Task statement - Every line holding the string "evacuated" should be copied from the listing.

Start of Source material

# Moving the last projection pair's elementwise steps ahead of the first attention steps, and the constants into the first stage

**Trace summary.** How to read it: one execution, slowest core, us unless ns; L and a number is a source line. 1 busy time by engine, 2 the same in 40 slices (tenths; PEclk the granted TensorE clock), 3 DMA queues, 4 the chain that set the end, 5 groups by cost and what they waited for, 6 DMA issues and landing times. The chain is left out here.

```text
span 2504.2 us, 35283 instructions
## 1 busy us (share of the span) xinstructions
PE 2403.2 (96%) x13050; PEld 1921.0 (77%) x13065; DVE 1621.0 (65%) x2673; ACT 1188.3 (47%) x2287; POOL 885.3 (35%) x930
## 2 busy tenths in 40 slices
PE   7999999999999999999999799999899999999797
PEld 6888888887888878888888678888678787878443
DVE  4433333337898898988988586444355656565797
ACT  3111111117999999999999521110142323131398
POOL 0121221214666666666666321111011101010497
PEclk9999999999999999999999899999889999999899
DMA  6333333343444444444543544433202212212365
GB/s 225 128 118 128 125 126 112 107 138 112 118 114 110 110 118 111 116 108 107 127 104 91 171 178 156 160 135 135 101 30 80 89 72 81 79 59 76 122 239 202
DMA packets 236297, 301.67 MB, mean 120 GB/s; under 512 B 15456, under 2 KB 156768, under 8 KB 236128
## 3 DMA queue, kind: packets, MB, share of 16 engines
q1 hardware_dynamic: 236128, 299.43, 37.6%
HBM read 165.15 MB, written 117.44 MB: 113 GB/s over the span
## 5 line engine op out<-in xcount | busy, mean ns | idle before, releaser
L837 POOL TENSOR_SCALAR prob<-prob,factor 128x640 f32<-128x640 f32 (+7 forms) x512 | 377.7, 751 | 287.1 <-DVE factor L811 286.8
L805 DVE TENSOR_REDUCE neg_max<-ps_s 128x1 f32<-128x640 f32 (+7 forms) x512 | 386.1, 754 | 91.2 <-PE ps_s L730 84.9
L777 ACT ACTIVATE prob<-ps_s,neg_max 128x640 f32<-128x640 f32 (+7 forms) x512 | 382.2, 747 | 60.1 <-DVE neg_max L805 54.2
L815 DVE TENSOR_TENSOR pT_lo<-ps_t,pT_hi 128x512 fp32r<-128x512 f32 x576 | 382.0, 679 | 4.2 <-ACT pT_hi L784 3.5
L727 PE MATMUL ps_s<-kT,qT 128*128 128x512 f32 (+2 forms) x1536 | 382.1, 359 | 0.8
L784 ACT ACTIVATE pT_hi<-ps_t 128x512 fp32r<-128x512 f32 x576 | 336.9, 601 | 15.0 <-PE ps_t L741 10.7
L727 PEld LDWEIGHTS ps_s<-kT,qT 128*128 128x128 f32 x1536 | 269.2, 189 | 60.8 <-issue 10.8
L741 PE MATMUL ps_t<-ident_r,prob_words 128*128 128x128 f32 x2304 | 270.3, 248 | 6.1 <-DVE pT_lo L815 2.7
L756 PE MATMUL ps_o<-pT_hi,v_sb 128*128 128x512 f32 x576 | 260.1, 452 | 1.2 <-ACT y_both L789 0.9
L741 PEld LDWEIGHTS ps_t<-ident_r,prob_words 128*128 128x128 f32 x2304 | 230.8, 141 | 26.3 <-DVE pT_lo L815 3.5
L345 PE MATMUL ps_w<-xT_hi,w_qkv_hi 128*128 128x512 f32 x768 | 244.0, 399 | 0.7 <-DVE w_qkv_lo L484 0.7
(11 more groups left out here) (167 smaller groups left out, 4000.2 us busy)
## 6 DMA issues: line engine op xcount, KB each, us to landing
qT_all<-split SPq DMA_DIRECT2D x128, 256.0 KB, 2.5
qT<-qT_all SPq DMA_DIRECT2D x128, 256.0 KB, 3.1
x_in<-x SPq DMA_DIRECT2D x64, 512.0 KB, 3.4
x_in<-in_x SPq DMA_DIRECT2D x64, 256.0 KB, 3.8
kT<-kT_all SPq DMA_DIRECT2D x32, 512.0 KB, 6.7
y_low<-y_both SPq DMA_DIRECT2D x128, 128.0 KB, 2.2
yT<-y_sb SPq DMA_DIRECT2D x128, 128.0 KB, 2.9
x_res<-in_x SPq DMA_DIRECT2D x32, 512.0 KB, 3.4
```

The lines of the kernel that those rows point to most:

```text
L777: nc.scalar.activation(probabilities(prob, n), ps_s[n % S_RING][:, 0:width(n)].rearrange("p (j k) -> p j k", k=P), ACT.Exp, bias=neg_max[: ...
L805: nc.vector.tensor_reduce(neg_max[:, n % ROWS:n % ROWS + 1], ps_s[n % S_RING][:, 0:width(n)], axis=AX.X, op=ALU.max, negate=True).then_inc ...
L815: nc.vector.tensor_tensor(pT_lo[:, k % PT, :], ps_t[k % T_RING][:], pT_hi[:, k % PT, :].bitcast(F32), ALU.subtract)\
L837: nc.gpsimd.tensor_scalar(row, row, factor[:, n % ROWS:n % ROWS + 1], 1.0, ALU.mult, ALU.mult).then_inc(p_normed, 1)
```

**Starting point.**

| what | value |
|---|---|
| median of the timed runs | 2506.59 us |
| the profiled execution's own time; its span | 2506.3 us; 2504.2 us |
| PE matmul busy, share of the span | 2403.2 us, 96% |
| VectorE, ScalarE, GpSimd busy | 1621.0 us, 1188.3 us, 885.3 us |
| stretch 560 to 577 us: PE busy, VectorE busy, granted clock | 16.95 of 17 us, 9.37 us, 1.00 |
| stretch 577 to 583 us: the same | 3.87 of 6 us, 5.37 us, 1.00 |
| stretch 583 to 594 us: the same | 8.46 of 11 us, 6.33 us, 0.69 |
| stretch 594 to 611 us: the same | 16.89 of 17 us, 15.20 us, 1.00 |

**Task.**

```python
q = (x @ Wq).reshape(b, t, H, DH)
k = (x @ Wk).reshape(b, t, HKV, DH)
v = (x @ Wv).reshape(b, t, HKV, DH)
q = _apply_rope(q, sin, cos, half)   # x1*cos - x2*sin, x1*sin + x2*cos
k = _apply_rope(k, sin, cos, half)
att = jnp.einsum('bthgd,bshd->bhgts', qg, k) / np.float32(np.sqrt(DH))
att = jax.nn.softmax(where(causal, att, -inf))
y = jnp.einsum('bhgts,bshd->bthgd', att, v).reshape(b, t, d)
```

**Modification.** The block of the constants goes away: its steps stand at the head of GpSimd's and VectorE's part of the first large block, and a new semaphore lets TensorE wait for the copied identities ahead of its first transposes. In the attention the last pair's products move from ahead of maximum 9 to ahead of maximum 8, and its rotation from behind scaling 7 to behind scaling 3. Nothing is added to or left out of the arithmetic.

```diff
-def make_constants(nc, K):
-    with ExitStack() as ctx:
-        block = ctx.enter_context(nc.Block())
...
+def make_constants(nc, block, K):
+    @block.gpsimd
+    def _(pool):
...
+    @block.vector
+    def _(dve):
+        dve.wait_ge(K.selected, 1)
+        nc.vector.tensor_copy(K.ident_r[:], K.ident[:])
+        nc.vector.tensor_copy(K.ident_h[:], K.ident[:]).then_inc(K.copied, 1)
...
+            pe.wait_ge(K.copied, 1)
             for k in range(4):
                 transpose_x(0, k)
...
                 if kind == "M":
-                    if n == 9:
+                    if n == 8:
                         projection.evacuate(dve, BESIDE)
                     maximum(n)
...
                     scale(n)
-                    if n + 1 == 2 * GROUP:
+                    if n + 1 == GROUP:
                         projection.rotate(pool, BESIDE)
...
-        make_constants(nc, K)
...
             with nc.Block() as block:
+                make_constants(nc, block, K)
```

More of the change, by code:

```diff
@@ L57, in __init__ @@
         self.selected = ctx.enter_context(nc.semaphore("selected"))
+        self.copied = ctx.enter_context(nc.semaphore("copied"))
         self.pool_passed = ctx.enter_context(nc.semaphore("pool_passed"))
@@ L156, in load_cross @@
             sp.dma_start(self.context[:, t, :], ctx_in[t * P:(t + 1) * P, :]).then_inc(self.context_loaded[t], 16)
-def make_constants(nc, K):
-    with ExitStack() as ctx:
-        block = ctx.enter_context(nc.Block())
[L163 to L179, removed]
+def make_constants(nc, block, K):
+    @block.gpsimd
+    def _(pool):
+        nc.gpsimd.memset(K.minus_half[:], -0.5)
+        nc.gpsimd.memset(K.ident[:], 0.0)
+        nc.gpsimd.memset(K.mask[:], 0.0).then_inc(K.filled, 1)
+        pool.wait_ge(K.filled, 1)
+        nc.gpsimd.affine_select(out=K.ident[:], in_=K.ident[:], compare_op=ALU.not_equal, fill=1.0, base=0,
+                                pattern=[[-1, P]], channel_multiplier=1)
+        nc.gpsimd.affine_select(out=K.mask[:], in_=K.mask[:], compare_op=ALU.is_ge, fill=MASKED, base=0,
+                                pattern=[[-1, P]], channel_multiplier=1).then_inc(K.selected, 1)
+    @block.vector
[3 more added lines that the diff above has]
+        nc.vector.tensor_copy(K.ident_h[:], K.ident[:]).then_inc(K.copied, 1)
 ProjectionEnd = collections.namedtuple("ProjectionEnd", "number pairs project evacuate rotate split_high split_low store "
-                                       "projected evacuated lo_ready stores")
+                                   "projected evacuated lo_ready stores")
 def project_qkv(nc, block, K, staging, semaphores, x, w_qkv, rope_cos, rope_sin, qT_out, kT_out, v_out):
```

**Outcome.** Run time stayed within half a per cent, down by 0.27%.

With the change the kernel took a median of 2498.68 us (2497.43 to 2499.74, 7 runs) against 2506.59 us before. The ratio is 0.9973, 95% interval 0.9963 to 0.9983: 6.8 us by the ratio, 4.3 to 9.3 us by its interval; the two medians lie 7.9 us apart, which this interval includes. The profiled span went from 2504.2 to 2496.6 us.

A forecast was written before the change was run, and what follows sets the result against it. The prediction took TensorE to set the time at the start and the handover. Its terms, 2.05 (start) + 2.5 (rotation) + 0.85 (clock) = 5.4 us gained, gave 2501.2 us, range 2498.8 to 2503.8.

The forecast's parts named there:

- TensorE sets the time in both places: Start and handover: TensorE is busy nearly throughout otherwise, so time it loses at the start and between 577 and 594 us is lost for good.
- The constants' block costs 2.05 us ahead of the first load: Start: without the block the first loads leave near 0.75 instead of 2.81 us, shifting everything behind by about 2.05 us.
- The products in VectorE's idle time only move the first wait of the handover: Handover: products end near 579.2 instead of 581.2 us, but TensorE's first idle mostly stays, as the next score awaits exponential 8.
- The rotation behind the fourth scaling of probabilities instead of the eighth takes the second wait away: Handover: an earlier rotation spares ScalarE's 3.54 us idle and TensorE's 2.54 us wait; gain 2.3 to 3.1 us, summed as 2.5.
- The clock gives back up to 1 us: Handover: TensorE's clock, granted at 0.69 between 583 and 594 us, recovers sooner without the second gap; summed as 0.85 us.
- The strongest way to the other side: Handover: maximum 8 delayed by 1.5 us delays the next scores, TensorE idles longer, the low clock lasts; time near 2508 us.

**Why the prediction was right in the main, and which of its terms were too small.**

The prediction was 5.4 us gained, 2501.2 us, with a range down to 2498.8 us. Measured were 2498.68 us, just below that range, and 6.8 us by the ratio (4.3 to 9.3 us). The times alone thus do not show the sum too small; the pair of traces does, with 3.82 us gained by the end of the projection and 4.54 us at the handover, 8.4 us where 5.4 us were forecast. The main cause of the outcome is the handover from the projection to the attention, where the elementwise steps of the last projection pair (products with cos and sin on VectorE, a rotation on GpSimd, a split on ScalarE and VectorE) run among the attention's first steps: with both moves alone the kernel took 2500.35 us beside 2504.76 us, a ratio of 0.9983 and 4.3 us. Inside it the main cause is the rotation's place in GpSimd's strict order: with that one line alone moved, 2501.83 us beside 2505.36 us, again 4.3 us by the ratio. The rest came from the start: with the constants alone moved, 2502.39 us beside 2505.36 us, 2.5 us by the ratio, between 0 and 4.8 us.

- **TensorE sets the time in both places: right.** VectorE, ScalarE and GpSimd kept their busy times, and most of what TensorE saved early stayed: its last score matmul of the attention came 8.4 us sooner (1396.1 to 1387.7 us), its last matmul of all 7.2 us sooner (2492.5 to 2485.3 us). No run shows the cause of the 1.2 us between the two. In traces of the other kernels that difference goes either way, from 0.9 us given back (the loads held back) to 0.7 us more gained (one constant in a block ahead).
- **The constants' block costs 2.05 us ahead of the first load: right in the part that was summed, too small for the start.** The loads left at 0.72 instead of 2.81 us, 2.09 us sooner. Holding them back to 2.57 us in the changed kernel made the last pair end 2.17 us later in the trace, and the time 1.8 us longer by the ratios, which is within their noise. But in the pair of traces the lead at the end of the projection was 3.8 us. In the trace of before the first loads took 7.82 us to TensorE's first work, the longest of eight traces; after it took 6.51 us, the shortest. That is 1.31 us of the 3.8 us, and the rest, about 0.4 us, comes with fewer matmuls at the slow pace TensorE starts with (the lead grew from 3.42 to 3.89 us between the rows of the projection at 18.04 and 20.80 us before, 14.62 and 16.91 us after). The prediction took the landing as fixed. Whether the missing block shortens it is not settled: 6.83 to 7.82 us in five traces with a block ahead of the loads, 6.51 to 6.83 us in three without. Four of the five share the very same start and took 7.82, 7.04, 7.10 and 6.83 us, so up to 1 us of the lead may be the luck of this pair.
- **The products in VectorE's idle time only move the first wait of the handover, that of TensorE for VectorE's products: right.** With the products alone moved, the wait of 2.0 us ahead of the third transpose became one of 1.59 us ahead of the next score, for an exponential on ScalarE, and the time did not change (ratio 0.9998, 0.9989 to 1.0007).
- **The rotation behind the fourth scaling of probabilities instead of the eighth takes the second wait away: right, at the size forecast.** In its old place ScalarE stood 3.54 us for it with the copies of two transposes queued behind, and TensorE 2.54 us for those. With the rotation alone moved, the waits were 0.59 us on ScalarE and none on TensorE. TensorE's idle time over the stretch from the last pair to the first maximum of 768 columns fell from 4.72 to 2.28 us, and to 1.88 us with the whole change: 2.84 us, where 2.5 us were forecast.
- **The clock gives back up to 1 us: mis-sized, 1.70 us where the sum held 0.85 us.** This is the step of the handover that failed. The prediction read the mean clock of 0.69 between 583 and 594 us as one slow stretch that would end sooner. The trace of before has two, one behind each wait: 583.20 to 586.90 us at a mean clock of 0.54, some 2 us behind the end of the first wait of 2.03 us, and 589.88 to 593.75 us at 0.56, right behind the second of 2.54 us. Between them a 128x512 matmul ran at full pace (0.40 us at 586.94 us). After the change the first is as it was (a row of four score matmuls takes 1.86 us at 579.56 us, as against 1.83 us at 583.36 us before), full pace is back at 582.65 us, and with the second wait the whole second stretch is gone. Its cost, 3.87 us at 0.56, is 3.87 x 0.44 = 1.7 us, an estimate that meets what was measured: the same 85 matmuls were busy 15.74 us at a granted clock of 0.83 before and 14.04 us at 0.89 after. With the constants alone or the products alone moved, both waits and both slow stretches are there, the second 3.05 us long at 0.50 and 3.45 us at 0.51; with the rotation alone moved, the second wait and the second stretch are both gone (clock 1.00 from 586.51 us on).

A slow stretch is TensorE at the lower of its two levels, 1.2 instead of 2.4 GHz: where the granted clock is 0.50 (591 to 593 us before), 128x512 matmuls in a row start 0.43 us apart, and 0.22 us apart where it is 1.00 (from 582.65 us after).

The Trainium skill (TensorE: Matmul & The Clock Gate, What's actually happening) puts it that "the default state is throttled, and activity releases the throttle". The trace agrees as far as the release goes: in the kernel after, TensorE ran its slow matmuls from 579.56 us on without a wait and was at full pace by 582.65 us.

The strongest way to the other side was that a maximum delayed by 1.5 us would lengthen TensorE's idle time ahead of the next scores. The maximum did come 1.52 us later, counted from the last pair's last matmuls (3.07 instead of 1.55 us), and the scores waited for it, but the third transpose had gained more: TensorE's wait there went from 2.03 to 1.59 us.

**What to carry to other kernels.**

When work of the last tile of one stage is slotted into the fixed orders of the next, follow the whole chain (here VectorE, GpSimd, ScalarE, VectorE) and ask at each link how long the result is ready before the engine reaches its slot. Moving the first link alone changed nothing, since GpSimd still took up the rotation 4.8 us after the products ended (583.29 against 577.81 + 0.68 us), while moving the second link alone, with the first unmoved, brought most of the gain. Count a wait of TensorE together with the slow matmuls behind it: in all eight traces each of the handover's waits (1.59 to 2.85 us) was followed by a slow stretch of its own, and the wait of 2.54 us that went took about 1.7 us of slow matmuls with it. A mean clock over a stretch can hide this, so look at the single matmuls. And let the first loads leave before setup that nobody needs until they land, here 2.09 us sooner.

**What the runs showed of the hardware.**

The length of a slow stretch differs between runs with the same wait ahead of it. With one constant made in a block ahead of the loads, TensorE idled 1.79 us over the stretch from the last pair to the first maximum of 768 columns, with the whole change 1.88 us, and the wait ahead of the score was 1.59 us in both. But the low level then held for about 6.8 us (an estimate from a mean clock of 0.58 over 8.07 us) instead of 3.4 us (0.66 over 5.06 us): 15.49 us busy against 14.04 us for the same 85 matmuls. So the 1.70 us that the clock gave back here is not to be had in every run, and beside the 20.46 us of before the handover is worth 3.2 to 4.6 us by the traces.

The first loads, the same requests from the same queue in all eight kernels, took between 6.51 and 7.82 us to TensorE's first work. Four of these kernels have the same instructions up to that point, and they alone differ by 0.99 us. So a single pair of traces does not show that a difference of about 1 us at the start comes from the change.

End of Source material

Solution for this exercise -
-                                       "projected evacuated lo_ready stores")
+                                   "projected evacuated lo_ready stores")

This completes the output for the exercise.